## PROVIDED MATERIAL
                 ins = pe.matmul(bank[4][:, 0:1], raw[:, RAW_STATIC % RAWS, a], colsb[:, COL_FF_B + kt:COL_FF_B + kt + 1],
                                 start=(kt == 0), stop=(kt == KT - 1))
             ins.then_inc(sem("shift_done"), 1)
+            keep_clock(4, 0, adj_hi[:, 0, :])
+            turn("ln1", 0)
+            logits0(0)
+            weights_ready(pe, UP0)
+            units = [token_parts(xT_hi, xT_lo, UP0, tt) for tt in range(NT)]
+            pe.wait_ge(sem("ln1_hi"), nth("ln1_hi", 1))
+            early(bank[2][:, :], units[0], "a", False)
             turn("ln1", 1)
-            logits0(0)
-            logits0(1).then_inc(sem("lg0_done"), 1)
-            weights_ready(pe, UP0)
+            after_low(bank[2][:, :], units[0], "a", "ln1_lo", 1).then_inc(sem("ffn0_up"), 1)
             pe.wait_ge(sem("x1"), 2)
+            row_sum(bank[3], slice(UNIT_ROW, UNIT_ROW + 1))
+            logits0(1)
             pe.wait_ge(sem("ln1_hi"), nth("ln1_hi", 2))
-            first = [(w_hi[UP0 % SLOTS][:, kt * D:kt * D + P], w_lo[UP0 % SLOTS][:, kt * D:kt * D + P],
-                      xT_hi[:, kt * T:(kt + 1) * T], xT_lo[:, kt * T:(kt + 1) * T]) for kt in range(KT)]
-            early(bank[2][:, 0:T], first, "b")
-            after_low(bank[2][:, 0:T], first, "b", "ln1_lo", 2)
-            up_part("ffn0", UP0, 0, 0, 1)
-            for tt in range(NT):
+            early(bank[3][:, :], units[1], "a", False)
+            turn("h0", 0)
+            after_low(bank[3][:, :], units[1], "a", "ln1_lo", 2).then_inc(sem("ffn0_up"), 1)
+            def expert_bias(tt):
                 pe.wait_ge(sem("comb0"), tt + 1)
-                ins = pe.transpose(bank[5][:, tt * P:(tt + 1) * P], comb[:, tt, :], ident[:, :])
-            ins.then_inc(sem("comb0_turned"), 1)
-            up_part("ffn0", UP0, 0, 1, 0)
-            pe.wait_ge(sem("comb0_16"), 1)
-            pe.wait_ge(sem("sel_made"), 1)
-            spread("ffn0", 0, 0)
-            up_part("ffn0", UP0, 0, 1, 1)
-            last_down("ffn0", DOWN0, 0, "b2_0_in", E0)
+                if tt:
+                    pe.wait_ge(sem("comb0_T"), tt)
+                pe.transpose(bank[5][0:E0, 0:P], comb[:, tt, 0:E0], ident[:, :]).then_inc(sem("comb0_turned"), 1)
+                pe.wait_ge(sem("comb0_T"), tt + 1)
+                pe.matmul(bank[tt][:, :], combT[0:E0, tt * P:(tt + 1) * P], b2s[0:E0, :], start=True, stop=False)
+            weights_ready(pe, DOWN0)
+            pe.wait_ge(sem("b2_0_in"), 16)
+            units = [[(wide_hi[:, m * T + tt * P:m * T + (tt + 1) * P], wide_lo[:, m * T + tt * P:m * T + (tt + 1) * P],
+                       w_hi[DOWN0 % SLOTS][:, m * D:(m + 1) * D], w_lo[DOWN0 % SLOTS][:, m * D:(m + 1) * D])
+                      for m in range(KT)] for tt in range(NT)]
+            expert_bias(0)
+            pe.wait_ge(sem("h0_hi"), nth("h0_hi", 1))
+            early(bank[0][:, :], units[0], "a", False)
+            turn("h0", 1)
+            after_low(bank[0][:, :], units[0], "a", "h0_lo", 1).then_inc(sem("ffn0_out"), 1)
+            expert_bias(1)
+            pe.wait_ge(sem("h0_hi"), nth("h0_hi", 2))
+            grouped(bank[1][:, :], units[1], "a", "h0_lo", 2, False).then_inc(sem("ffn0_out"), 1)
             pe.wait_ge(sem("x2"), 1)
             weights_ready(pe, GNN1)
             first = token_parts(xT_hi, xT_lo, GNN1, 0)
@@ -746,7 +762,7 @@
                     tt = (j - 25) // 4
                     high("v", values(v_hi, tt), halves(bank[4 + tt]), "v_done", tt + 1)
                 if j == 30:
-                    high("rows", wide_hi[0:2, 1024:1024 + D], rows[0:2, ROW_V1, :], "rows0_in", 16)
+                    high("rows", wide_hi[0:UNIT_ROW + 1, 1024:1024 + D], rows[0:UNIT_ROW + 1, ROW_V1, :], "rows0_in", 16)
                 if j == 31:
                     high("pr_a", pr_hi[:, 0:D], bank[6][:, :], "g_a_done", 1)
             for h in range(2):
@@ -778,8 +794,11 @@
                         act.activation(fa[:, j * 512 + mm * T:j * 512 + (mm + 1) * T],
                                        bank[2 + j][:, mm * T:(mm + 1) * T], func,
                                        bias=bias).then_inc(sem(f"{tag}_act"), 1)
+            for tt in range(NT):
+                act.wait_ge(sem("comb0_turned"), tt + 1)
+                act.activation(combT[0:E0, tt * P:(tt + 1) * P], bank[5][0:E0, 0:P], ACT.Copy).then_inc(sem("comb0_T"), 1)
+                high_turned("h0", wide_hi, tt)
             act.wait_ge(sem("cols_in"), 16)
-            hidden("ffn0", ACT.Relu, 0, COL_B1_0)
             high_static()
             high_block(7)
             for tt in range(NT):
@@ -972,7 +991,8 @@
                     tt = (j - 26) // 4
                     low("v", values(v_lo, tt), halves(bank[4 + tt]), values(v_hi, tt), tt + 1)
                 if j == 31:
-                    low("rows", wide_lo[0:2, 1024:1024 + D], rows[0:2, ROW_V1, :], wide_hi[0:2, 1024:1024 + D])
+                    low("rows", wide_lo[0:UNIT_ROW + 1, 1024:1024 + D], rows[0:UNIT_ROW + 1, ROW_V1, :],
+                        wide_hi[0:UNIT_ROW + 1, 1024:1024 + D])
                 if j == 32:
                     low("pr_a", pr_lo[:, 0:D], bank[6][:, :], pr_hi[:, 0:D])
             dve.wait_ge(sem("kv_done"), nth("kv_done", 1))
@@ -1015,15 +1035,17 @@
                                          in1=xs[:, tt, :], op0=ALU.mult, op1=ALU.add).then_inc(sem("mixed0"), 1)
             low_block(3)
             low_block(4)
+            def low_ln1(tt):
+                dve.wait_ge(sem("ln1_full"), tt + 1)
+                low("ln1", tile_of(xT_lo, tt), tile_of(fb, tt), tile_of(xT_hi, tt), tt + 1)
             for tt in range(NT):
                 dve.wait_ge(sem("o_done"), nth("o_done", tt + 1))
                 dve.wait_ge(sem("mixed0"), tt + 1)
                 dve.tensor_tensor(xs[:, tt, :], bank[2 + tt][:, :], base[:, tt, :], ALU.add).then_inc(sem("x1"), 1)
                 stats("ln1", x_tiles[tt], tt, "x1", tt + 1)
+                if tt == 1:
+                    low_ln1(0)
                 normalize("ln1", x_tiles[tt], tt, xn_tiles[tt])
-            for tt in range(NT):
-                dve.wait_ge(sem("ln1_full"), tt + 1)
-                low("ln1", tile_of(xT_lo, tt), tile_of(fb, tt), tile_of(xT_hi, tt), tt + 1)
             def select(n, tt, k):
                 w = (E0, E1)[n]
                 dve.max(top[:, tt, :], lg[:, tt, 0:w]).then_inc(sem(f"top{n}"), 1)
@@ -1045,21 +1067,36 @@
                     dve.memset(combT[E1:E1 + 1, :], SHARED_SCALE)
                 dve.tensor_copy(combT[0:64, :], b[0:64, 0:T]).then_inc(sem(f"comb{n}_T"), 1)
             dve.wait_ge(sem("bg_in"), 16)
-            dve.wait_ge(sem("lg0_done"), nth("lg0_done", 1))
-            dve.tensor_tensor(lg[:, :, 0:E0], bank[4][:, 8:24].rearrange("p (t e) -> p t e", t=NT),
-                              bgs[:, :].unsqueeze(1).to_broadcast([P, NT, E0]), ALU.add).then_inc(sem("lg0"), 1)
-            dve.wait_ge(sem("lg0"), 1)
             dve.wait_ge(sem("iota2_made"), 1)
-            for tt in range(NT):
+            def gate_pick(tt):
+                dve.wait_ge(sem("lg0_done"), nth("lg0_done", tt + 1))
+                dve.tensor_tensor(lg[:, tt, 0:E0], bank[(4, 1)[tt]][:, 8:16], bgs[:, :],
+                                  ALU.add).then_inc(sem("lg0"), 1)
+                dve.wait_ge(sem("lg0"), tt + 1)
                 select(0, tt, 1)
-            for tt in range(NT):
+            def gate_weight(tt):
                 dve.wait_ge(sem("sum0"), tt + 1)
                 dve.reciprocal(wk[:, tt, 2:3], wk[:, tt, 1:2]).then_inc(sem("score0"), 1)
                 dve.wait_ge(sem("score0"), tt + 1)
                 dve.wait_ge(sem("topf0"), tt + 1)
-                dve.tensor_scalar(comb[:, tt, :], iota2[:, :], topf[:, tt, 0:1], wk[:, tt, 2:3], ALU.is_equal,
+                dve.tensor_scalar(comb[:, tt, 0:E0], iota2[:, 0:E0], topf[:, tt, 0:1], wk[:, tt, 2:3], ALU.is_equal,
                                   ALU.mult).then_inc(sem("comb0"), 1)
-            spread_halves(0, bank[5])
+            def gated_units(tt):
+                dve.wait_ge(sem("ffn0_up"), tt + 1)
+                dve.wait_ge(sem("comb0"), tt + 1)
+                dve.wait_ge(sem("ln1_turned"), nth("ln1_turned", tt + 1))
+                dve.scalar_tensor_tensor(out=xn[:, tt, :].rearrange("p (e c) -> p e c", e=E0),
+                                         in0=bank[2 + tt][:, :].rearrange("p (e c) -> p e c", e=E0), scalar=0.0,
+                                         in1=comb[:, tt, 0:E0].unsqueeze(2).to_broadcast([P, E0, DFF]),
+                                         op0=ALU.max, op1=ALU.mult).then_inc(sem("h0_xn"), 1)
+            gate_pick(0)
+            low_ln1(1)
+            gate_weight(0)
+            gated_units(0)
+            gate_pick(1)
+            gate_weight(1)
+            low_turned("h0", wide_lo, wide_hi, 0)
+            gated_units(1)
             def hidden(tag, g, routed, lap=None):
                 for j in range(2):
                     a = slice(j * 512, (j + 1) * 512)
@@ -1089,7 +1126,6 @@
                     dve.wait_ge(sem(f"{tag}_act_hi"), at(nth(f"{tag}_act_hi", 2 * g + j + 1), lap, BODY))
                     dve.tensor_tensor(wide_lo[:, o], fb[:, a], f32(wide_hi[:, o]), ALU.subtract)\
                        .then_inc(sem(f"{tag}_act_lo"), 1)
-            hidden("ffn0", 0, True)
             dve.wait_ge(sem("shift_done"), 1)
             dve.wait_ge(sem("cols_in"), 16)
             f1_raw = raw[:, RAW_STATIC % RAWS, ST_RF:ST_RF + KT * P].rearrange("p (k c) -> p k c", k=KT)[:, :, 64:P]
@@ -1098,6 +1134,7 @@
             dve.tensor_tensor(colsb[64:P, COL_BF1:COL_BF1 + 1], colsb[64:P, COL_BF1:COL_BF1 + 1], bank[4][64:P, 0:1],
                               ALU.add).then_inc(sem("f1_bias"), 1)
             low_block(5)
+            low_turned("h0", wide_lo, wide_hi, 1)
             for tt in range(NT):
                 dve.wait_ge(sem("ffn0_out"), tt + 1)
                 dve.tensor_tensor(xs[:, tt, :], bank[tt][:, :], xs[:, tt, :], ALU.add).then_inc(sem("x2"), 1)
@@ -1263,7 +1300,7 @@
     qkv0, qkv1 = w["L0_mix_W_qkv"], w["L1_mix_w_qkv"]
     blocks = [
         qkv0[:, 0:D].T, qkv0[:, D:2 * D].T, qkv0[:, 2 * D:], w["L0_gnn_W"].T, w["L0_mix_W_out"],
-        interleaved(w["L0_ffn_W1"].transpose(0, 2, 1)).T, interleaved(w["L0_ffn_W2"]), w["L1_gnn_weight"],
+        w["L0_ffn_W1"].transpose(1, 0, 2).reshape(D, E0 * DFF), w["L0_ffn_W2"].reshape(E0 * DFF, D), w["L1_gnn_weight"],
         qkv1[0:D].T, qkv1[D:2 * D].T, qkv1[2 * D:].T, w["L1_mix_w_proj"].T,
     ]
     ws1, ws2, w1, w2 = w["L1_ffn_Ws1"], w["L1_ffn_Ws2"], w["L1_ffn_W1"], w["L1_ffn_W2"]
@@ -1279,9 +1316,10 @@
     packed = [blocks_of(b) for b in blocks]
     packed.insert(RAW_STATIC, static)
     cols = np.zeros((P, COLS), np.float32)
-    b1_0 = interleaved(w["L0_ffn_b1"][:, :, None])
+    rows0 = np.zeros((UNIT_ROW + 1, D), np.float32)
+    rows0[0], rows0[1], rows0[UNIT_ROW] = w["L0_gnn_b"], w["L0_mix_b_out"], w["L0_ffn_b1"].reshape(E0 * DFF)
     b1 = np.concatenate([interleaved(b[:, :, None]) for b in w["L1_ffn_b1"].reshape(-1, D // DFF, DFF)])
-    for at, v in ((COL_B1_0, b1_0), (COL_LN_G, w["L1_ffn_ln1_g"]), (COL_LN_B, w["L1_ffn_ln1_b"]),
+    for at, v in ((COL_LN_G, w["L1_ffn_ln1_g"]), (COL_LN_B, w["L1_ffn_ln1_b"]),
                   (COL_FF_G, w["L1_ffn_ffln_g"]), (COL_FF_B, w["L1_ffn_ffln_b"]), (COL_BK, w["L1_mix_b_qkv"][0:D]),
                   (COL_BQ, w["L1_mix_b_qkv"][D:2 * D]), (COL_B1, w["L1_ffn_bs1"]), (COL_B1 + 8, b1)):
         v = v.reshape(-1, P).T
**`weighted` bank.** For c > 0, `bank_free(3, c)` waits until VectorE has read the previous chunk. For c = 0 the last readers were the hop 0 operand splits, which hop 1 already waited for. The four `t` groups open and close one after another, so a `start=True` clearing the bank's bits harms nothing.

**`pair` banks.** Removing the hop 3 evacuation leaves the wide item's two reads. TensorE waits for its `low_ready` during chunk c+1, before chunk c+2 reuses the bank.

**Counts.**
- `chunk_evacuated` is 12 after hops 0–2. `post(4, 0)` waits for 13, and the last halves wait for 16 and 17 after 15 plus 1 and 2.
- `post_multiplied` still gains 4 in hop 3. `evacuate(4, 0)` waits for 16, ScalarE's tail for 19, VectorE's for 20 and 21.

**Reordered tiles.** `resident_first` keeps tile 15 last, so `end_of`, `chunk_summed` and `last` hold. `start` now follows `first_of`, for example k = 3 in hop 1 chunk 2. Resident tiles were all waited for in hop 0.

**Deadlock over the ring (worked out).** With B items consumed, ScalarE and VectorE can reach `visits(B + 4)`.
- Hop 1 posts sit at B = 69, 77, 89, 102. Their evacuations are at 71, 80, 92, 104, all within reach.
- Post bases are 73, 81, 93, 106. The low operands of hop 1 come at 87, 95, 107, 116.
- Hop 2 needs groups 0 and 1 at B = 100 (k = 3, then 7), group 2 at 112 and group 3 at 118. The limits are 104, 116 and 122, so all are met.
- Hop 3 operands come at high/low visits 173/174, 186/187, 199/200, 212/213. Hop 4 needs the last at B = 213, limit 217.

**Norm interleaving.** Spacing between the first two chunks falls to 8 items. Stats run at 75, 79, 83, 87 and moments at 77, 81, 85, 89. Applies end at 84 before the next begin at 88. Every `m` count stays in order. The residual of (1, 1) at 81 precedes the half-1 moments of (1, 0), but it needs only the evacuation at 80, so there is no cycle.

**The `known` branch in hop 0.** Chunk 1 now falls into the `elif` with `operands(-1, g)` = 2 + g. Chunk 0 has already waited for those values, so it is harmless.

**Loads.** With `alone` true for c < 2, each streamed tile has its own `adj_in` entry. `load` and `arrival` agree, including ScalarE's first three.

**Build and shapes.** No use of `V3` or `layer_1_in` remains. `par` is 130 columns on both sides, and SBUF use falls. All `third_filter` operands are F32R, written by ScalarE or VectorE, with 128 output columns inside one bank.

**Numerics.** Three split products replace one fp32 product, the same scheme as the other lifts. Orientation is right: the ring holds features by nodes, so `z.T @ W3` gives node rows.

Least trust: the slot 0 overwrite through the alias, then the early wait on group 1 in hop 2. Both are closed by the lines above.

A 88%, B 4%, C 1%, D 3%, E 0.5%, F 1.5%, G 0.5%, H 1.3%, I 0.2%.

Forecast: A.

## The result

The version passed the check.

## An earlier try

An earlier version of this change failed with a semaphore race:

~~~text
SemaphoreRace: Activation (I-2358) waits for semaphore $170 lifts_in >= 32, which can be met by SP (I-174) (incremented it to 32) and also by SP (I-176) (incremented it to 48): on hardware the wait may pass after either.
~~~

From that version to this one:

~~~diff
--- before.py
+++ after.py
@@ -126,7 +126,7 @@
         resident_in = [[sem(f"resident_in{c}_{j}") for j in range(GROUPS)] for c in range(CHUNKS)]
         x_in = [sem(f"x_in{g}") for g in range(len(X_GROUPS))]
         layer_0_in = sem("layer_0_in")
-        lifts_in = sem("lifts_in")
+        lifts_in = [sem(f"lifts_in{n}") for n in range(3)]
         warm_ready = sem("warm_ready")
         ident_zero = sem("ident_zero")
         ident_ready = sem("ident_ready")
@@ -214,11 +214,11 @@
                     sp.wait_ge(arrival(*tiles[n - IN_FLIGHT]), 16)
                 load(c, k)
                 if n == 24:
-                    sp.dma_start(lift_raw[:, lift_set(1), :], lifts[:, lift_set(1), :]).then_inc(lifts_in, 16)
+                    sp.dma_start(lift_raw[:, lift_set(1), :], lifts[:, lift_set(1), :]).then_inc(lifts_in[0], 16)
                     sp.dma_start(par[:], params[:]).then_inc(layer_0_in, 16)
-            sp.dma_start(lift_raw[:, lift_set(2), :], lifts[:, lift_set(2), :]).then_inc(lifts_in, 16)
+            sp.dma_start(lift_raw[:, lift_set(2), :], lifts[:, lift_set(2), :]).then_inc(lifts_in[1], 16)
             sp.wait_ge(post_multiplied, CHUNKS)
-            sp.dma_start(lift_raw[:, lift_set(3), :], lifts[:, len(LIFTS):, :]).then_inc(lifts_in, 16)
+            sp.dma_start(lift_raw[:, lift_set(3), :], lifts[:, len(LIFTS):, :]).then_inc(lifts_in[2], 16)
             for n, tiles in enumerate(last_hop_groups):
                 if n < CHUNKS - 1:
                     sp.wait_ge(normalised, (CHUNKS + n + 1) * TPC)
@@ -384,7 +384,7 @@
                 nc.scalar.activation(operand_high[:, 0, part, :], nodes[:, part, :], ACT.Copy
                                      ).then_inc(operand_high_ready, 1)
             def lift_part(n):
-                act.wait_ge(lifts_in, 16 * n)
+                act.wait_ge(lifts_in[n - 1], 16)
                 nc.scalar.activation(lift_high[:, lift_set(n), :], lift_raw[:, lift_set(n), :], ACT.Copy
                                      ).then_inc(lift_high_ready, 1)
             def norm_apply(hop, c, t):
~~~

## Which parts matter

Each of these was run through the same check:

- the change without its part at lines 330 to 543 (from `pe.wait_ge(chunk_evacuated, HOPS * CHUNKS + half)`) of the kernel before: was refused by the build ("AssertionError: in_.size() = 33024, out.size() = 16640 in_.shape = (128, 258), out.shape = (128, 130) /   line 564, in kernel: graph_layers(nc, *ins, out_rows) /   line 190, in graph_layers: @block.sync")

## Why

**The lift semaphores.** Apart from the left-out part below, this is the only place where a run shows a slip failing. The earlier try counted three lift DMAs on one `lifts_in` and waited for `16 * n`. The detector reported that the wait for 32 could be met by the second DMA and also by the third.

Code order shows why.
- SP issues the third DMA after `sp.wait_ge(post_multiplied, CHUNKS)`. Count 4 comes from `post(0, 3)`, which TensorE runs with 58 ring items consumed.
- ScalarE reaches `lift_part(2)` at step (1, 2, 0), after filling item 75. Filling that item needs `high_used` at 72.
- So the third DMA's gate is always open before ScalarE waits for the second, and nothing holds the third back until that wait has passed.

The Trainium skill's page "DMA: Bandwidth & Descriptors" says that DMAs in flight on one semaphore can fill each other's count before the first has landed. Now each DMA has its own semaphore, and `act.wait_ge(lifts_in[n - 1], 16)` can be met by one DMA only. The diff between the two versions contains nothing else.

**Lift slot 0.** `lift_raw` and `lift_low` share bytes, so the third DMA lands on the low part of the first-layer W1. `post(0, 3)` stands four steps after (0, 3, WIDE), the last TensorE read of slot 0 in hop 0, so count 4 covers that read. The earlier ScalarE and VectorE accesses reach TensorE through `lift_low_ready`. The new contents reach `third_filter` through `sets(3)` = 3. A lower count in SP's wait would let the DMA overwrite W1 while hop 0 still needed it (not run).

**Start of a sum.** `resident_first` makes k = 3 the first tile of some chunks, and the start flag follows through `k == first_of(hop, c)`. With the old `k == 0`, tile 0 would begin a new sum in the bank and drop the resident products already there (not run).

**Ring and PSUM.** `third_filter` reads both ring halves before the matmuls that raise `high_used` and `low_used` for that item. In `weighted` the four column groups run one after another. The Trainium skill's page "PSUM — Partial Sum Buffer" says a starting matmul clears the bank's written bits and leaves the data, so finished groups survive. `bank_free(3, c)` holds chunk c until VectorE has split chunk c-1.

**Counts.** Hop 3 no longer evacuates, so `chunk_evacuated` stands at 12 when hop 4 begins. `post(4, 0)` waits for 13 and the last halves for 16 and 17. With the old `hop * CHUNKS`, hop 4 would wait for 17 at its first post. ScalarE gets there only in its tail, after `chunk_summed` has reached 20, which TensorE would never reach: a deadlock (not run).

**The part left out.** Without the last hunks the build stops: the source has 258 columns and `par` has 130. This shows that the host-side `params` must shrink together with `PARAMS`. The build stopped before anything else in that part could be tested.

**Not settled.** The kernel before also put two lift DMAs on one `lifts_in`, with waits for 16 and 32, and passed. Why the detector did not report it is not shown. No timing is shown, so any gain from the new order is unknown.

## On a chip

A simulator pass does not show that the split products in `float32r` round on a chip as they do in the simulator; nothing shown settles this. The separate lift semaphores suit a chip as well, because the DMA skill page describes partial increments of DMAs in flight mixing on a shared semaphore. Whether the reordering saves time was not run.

## ABOUT THIS TASK
From the listing above, the lines starting with the one that has "plus 1 and 2." and running through the one that has "- Hop 1 posts" should be copied exactly, ends included.

## SOLUTION FOR THIS PROBLEM
- `chunk_evacuated` is 12 after hops 0–2. `post(4, 0)` waits for 13, and the last halves wait for 16 and 17 after 15 plus 1 and 2.
- `post_multiplied` still gains 4 in hop 3. `evacuate(4, 0)` waits for 16, ScalarE's tail for 19, VectorE's for 20 and 21.

**Reordered tiles.** `resident_first` keeps tile 15 last, so `end_of`, `chunk_summed` and `last` hold. `start` now follows `first_of`, for example k = 3 in hop 1 chunk 2. Resident tiles were all waited for in hop 0.

**Deadlock over the ring (worked out).** With B items consumed, ScalarE and VectorE can reach `visits(B + 4)`.
- Hop 1 posts sit at B = 69, 77, 89, 102. Their evacuations are at 71, 80, 92, 104, all within reach.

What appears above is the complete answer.